*Data extracted from a collection:*
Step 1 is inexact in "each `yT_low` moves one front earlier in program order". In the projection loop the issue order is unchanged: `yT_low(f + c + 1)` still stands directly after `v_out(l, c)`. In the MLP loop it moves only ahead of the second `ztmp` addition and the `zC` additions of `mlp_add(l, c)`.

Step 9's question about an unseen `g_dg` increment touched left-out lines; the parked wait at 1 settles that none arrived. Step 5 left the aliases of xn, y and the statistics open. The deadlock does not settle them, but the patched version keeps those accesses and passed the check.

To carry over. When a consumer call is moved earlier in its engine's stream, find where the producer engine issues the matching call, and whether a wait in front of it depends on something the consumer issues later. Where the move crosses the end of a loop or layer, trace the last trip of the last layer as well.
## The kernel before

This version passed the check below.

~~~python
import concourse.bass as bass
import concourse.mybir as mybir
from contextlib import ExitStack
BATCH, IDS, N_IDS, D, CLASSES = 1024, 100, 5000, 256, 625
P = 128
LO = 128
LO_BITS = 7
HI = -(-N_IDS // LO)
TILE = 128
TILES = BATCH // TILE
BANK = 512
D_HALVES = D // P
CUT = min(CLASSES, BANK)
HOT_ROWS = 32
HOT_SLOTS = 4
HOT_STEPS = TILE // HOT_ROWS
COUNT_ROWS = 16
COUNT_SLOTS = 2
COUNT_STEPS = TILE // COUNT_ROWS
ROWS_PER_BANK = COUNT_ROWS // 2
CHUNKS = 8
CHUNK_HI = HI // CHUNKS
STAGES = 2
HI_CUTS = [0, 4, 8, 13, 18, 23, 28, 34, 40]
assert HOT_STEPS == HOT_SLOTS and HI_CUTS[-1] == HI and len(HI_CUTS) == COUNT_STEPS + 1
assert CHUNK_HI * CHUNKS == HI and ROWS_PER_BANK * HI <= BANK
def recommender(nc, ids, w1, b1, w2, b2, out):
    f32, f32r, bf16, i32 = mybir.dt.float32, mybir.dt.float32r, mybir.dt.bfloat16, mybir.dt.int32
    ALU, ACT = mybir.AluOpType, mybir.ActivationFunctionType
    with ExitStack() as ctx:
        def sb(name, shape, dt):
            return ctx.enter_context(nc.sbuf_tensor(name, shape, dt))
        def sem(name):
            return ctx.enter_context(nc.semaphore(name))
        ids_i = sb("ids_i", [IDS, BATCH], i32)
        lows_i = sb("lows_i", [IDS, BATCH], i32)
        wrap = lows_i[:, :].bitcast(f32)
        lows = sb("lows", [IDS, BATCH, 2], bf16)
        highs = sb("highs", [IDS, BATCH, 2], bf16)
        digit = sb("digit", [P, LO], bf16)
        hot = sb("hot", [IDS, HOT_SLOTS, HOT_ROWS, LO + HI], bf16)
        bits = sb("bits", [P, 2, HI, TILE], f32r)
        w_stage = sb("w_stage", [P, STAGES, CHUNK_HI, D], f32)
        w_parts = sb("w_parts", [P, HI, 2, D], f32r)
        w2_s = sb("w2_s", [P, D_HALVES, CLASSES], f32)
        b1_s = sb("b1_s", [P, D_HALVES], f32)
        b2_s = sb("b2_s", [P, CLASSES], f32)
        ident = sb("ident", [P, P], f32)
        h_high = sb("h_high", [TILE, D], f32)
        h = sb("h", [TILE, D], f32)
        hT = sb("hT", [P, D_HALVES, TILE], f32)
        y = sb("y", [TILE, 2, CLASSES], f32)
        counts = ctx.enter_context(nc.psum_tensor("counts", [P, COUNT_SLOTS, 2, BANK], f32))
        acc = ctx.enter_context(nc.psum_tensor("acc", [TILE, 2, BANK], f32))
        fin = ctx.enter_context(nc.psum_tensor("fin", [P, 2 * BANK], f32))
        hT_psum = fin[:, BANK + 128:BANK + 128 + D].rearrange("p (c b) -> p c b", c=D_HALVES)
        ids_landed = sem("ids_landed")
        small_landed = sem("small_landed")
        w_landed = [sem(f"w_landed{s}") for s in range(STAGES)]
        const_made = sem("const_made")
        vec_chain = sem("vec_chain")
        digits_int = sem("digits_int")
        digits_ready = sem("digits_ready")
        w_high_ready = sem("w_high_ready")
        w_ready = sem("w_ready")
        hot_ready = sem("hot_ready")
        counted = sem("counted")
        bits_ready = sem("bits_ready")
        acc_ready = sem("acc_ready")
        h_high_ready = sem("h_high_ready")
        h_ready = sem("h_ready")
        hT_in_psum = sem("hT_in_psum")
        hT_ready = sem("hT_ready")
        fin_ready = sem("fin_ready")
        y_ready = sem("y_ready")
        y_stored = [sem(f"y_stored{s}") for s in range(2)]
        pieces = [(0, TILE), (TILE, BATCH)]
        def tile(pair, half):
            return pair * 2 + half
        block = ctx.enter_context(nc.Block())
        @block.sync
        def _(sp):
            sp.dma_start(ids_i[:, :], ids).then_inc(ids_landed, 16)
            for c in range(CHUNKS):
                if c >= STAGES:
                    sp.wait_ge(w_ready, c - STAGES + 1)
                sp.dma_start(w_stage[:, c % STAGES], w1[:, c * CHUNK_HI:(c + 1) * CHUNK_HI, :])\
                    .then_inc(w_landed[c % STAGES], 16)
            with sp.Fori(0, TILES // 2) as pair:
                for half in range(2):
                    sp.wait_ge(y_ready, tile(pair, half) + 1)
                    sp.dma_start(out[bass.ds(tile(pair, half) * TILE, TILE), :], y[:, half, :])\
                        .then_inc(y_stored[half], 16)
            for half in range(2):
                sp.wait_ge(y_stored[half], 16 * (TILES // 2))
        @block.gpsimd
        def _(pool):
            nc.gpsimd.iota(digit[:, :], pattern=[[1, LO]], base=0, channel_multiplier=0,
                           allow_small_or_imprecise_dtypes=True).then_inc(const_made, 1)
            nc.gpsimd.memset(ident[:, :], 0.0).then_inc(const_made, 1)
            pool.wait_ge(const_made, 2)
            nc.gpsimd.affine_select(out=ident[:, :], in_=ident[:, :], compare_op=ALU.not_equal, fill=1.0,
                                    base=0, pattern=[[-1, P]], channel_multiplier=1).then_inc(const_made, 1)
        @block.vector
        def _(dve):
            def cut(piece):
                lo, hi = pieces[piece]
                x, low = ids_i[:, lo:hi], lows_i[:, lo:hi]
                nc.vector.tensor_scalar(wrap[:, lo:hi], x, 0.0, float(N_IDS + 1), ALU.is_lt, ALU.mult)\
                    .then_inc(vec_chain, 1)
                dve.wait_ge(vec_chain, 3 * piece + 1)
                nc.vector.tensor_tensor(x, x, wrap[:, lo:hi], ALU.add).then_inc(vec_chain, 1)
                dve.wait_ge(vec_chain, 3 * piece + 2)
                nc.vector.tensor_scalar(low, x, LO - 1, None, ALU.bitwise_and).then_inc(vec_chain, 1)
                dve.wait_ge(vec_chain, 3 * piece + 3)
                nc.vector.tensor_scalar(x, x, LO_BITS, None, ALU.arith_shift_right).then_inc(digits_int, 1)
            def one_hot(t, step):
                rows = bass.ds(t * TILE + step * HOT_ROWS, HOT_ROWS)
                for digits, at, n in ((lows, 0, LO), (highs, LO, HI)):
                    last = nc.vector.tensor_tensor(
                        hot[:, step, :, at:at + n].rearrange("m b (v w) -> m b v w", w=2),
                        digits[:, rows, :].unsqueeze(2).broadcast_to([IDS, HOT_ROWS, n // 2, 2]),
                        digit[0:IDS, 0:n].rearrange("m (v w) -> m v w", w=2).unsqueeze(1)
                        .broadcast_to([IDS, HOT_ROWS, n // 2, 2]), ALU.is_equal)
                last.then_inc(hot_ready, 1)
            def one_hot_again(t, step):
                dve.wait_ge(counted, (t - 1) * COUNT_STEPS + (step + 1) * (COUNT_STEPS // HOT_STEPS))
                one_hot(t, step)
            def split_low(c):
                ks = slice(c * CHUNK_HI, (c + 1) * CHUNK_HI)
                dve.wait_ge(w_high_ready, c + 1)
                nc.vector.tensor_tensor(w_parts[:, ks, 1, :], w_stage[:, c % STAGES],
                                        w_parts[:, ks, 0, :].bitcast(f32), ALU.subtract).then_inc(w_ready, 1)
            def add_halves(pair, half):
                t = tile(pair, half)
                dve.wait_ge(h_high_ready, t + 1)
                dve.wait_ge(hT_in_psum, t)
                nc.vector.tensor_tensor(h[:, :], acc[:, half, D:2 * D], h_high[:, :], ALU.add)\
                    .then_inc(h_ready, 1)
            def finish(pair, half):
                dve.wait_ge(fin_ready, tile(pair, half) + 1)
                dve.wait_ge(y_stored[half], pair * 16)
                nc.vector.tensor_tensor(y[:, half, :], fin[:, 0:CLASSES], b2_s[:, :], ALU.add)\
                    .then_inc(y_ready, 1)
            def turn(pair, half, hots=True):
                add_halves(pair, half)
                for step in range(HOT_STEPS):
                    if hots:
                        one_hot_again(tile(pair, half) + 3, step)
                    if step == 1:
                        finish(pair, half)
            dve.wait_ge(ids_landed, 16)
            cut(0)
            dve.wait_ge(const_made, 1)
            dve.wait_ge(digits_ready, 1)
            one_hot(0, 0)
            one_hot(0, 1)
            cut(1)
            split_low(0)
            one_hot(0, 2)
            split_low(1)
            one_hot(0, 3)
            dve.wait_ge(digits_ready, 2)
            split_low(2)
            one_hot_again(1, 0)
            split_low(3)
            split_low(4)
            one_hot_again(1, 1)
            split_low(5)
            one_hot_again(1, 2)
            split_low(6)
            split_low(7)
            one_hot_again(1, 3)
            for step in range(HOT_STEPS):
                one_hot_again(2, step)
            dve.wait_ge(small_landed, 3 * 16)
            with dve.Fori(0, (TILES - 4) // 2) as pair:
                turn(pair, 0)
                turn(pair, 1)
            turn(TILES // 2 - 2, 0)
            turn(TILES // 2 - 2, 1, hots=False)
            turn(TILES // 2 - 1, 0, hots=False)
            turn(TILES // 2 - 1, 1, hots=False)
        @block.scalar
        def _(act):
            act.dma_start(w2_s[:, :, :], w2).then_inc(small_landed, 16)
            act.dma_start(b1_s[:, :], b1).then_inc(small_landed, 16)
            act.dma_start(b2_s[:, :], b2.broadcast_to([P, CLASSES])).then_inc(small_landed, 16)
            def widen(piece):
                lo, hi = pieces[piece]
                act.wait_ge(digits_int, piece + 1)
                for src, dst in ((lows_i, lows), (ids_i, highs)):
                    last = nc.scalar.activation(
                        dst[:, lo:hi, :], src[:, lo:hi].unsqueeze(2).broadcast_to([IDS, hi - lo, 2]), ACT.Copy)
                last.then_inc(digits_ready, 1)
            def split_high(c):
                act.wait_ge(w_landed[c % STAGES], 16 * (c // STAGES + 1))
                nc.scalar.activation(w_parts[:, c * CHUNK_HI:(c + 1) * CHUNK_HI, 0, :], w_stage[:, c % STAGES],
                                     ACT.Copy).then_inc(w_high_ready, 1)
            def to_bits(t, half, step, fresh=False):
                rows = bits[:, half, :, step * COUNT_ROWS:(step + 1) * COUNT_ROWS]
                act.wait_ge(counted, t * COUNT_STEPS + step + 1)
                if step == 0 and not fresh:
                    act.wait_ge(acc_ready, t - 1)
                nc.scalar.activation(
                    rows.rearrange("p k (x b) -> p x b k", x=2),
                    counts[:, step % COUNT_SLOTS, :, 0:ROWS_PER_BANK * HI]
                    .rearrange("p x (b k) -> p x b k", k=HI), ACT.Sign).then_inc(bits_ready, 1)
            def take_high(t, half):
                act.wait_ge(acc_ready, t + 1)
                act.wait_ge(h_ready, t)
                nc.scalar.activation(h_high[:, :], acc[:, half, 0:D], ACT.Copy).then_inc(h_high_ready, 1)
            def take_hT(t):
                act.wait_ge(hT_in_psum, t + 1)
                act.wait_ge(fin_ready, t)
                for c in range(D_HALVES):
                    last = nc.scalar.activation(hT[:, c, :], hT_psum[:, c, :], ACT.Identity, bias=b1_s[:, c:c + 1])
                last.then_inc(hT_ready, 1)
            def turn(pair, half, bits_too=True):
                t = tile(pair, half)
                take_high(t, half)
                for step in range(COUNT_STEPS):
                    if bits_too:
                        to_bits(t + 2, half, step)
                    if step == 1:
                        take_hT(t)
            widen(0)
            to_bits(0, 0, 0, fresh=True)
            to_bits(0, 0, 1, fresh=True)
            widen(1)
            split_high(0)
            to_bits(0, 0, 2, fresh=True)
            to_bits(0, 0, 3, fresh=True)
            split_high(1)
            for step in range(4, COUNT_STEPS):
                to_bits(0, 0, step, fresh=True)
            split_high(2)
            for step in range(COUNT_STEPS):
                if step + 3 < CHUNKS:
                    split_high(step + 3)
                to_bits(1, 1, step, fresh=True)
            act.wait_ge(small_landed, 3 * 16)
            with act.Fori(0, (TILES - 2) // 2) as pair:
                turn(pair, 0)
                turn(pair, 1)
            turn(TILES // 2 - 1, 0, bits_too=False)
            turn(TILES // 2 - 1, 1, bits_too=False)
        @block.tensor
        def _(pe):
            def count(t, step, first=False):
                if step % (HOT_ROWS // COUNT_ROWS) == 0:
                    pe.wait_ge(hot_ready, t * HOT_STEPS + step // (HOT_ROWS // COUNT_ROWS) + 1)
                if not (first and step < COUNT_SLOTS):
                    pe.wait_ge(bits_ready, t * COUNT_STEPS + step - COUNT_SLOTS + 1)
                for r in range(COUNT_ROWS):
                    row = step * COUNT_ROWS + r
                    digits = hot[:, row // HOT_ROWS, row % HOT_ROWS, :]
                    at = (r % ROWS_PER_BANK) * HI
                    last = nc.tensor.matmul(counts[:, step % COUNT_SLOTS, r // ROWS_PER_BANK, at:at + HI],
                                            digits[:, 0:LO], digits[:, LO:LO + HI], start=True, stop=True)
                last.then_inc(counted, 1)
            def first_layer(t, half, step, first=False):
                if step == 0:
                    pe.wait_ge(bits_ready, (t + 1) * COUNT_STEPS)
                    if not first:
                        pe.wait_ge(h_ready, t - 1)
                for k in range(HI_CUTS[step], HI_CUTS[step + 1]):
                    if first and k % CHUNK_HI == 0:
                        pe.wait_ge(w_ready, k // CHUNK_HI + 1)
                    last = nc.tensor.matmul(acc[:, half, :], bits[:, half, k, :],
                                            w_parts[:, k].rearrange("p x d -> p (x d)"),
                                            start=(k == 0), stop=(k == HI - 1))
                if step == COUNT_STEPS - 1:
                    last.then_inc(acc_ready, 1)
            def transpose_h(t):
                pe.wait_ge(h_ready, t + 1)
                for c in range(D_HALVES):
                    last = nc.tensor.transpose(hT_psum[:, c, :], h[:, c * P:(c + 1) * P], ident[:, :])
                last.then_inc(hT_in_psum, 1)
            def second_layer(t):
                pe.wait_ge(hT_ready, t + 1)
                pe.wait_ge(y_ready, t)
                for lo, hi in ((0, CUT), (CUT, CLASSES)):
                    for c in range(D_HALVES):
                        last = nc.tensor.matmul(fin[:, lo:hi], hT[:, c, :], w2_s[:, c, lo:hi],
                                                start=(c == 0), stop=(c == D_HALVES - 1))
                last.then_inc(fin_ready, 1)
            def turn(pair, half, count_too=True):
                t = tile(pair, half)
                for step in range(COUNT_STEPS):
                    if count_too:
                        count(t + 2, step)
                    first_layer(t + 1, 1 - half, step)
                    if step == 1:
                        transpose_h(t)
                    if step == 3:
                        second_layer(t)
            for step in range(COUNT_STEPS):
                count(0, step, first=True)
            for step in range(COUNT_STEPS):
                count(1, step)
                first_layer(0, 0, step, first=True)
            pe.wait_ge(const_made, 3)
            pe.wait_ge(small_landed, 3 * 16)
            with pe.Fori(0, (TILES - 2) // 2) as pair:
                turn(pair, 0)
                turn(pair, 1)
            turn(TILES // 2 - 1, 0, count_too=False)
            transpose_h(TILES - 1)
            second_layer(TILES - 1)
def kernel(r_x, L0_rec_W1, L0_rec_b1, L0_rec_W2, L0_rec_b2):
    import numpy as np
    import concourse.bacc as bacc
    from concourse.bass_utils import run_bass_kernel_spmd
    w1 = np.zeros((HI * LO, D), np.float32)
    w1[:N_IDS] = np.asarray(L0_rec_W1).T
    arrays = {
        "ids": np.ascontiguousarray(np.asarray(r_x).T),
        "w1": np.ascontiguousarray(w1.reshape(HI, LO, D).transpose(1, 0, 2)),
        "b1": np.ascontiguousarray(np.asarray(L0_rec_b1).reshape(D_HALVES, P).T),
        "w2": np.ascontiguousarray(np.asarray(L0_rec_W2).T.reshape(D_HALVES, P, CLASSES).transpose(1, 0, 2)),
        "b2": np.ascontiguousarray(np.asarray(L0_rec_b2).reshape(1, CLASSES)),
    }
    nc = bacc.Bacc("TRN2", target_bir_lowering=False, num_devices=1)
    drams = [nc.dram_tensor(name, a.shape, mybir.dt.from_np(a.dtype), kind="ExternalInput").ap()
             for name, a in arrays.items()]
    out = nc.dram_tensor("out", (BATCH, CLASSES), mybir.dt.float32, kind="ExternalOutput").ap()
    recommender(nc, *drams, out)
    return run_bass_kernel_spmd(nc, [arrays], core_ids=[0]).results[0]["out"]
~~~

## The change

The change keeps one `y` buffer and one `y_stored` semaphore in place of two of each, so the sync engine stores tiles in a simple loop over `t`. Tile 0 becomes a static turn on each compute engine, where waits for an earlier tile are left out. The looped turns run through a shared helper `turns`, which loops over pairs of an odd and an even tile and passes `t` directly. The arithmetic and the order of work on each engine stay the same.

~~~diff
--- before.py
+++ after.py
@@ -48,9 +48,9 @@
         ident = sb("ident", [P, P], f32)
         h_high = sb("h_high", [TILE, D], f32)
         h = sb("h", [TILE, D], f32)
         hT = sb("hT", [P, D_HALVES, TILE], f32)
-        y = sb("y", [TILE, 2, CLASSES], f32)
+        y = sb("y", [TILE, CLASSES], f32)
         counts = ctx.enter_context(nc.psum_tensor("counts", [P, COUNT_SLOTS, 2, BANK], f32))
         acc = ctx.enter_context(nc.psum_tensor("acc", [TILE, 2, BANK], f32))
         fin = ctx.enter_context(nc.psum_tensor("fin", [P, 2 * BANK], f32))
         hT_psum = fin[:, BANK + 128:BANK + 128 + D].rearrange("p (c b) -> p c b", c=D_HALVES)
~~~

*Problem:* Of the entries above, transcribe exactly those lines that fall between the line containing "digits = hot[:, row" and the line containing "last = nc.tensor.matmul(counts[:, step", together with those two lines.

*Written answer:*
                    digits = hot[:, row // HOT_ROWS, row % HOT_ROWS, :]
                    at = (r % ROWS_PER_BANK) * HI
                    last = nc.tensor.matmul(counts[:, step % COUNT_SLOTS, r // ROWS_PER_BANK, at:at + HI],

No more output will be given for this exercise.